1 files changed, 36 insertions, 35 deletions

diff --git a/tensorflow/contrib/factorization/python/ops/factorization_ops.py b/tensorflow/contrib/factorization/python/ops/factorization_ops.py
index 8e0ed1d80e..811fa89bc3 100644
--- a/tensorflow/contrib/factorization/python/ops/factorization_ops.py
+++ b/tensorflow/contrib/factorization/python/ops/factorization_ops.py
@@ -51,9 +51,9 @@ class WALSModel(object):
   r"""A model for Weighted Alternating Least Squares matrix factorization.
 
   It minimizes the following loss function over U, V:
-   \\(
-   \|\sqrt W \odot (A - U V^T) \|_F^2 + \lambda (\|U\|_F^2 + \|V\|_F^2)
-   )\\
+  $$
+   \|\sqrt W \odot (A - U V^T)\|_F^2 + \lambda (\|U\|_F^2 + \|V\|_F^2)
+  $$
     where,
     A: input matrix,
     W: weight matrix. Note that the (element-wise) square root of the weights
@@ -61,12 +61,12 @@ class WALSModel(object):
     U, V: row_factors and column_factors matrices,
     \\(\lambda)\\: regularization.
   Also we assume that W is of the following special form:
-  \\( W_{ij} = W_0 + R_i * C_j )\\  if \\(A_{ij} \ne 0)\\,
-  \\(W_{ij} = W_0)\\ otherwise.
+  \\( W_{ij} = W_0 + R_i * C_j \\)  if \\(A_{ij} \ne 0\\),
+  \\(W_{ij} = W_0\\) otherwise.
   where,
-  \\(W_0)\\: unobserved_weight,
-  \\(R_i)\\: row_weights,
-  \\(C_j)\\: col_weights.
+  \\(W_0\\): unobserved_weight,
+  \\(R_i\\): row_weights,
+  \\(C_j\\): col_weights.
 
   Note that the current implementation supports two operation modes: The default
   mode is for the condition where row_factors and col_factors can individually
@@ -82,14 +82,15 @@ class WALSModel(object):
   normalized as follows:
     _, _, unregularized_loss, regularization, sum_weights =
         update_row_factors(sp_input)
-  if sp_input contains the rows {A_i, i \in I}, and the input matrix A has n
-  total rows, then the minibatch loss = unregularized_loss + regularization is
-   \\(
+  if sp_input contains the rows \\({A_i, i \in I}\\), and the input matrix A
+  has n total rows, then the minibatch loss = unregularized_loss +
+  regularization is
+   $$
    (\|\sqrt W_I \odot (A_I - U_I V^T)\|_F^2 + \lambda \|U_I\|_F^2) * n / |I| +
    \lambda \|V\|_F^2
-   )\\
+   $$
   The sum_weights tensor contains the normalized sum of weights
-  sum(W_I) * n / |I|.
+  \\(sum(W_I) * n / |I|\\).
 
   A typical usage example (pseudocode):
 
@@ -223,7 +224,7 @@ class WALSModel(object):
         factor shard.
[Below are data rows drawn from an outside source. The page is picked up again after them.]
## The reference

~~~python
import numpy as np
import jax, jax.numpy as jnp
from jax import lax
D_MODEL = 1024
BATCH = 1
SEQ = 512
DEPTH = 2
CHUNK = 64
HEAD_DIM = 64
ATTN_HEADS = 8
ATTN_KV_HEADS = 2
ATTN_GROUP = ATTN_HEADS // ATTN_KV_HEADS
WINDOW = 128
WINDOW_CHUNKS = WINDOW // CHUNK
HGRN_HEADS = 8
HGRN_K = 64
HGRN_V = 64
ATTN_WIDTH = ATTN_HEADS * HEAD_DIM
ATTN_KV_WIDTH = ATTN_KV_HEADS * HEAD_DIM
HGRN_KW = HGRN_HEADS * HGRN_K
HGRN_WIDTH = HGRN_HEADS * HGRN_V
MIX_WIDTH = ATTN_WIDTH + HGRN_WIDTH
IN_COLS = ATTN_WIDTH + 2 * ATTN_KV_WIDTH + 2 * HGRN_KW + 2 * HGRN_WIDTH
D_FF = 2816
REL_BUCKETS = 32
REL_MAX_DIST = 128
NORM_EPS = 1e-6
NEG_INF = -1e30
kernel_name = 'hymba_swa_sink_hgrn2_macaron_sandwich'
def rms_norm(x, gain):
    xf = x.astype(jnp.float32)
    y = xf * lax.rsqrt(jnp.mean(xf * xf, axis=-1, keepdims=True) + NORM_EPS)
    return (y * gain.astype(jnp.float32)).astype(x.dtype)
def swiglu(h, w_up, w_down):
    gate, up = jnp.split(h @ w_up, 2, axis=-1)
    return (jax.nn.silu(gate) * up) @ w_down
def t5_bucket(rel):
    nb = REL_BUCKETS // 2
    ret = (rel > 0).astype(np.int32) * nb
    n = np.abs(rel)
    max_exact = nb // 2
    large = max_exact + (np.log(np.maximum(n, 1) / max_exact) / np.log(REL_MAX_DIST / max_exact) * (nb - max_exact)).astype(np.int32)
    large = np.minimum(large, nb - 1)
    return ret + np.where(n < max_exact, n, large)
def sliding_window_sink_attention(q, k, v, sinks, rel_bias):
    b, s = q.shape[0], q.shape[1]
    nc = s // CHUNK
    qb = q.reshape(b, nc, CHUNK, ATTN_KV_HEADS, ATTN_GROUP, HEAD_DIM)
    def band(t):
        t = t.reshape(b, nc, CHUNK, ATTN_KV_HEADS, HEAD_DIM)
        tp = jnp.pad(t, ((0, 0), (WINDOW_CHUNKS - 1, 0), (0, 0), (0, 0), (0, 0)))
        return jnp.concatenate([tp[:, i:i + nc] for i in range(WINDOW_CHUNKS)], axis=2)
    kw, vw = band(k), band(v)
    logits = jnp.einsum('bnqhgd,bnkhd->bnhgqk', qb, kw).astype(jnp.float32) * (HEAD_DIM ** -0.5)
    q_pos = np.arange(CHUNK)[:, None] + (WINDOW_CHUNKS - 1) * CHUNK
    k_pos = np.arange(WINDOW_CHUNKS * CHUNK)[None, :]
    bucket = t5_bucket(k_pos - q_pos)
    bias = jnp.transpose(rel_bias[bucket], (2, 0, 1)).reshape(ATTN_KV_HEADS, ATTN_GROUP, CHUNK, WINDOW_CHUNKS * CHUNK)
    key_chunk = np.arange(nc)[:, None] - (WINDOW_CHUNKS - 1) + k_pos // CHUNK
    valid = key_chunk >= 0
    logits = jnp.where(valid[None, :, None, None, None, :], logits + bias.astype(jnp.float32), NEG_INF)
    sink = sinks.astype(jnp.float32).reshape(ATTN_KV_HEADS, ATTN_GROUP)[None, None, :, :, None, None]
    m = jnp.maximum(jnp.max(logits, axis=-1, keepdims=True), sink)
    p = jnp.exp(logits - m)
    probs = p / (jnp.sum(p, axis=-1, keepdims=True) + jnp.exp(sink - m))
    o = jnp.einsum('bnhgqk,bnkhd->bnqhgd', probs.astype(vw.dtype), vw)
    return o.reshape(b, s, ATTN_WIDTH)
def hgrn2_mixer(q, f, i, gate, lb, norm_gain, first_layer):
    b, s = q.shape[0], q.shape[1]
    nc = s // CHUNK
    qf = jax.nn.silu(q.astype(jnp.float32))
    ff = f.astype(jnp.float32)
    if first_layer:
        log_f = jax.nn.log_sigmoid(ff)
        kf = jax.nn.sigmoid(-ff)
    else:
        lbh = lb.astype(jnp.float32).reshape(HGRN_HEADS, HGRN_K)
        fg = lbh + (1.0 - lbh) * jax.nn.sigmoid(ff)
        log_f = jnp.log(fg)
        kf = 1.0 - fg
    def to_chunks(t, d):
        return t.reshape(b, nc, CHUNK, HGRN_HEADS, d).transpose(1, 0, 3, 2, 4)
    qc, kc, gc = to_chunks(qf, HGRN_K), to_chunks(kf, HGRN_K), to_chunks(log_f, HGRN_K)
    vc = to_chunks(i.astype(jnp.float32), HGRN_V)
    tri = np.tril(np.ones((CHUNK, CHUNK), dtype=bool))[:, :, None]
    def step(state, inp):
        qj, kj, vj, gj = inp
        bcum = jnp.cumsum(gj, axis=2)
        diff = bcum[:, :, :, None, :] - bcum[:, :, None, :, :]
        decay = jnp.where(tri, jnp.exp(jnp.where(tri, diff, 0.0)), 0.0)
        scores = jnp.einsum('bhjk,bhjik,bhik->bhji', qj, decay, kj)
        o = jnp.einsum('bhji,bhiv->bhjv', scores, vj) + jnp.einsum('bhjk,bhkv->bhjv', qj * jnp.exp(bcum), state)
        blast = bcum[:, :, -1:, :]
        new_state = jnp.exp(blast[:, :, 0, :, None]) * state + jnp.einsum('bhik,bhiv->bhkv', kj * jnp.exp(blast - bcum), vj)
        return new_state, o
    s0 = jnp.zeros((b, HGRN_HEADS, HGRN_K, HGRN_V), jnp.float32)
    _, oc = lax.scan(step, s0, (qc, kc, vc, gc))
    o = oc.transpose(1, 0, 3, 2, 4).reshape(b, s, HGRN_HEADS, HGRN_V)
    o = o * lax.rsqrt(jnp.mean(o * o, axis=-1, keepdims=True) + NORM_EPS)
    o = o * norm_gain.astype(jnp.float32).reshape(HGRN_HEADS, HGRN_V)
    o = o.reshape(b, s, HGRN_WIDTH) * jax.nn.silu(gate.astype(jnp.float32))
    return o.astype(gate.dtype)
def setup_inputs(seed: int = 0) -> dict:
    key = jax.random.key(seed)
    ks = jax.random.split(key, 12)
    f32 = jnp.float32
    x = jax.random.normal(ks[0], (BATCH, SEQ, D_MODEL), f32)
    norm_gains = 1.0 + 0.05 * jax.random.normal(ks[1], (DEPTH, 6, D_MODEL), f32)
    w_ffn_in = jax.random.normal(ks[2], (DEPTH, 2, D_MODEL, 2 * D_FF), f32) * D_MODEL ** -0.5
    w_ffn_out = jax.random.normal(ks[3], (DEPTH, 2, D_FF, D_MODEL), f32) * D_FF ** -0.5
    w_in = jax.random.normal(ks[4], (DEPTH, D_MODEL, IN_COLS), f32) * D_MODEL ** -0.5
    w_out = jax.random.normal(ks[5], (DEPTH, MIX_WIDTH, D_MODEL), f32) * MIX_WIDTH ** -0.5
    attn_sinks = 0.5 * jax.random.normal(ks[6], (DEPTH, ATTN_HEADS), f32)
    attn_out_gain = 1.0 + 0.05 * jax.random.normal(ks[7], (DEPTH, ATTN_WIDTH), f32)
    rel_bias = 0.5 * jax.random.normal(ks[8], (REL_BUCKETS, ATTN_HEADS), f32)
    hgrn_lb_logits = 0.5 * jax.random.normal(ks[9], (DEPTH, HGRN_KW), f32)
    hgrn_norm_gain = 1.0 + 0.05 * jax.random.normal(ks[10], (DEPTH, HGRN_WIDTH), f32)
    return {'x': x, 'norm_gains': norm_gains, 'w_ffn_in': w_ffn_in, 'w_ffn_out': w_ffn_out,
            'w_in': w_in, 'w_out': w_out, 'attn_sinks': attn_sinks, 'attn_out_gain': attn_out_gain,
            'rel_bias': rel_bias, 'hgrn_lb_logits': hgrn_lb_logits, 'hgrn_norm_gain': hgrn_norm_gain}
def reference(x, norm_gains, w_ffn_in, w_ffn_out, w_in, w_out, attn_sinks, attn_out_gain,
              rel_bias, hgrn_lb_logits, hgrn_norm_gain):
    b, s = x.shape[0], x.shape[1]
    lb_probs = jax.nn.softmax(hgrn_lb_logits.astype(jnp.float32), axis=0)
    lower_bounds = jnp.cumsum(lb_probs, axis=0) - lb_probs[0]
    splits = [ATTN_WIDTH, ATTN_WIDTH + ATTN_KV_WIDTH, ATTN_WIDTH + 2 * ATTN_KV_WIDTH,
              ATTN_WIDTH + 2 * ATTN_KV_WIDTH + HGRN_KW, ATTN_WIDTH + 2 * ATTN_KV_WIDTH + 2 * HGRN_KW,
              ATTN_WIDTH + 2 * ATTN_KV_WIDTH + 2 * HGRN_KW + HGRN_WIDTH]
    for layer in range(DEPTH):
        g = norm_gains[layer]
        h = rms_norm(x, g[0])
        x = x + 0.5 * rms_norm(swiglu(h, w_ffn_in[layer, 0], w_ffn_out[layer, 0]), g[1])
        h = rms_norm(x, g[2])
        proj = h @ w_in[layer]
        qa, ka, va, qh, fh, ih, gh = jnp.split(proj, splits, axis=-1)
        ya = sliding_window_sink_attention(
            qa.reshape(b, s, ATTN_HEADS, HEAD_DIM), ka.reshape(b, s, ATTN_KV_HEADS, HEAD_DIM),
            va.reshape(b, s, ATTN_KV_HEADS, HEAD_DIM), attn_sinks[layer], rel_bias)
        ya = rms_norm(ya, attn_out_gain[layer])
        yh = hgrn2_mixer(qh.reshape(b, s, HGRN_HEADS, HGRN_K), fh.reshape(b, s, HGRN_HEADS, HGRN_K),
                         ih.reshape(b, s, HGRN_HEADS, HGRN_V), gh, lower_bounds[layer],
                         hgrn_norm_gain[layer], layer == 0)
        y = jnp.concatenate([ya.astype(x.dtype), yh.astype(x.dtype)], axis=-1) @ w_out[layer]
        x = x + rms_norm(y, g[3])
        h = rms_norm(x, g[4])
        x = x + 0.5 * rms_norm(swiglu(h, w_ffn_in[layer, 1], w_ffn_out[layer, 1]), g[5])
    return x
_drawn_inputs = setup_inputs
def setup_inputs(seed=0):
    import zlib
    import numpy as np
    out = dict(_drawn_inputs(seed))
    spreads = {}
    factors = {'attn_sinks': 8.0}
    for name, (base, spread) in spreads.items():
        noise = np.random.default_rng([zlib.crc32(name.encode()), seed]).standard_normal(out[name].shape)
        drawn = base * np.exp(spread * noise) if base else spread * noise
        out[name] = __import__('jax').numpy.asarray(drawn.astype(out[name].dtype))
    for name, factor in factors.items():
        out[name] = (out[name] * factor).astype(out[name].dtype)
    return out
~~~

In this case,  w_ij = unobserved_weight +
                                             row_weights[i] * col_weights[j].
         - If this is a single non-negative real number, this value is used for
-        all row weights and w_ij = unobserved_weight + row_weights *
+        all row weights and \\(w_ij\\) = unobserved_weight + row_weights *
                                    col_weights[j].
         Note that it is allowed to have row_weights as a list while col_weights
         a single number or vice versa.
@@ -665,18 +666,18 @@ class WALSModel(object):
         factors.
       unregularized_loss: A tensor (scalar) that contains the normalized
         minibatch loss corresponding to sp_input, without the regularization
-        term. If sp_input contains the rows {A_{i, :}, i \in I}, and the input
-        matrix A has n total rows, then the unregularized loss is:
-        (\|\sqrt W_I \odot (A_I - U_I V^T)\|_F^2 * n / |I|
+        term. If sp_input contains the rows \\({A_{i, :}, i \in I}\\), and the
+        input matrix A has n total rows, then the unregularized loss is:
+        \\(\|\sqrt W_I \odot (A_I - U_I V^T)\|_F^2 * n / |I|\\)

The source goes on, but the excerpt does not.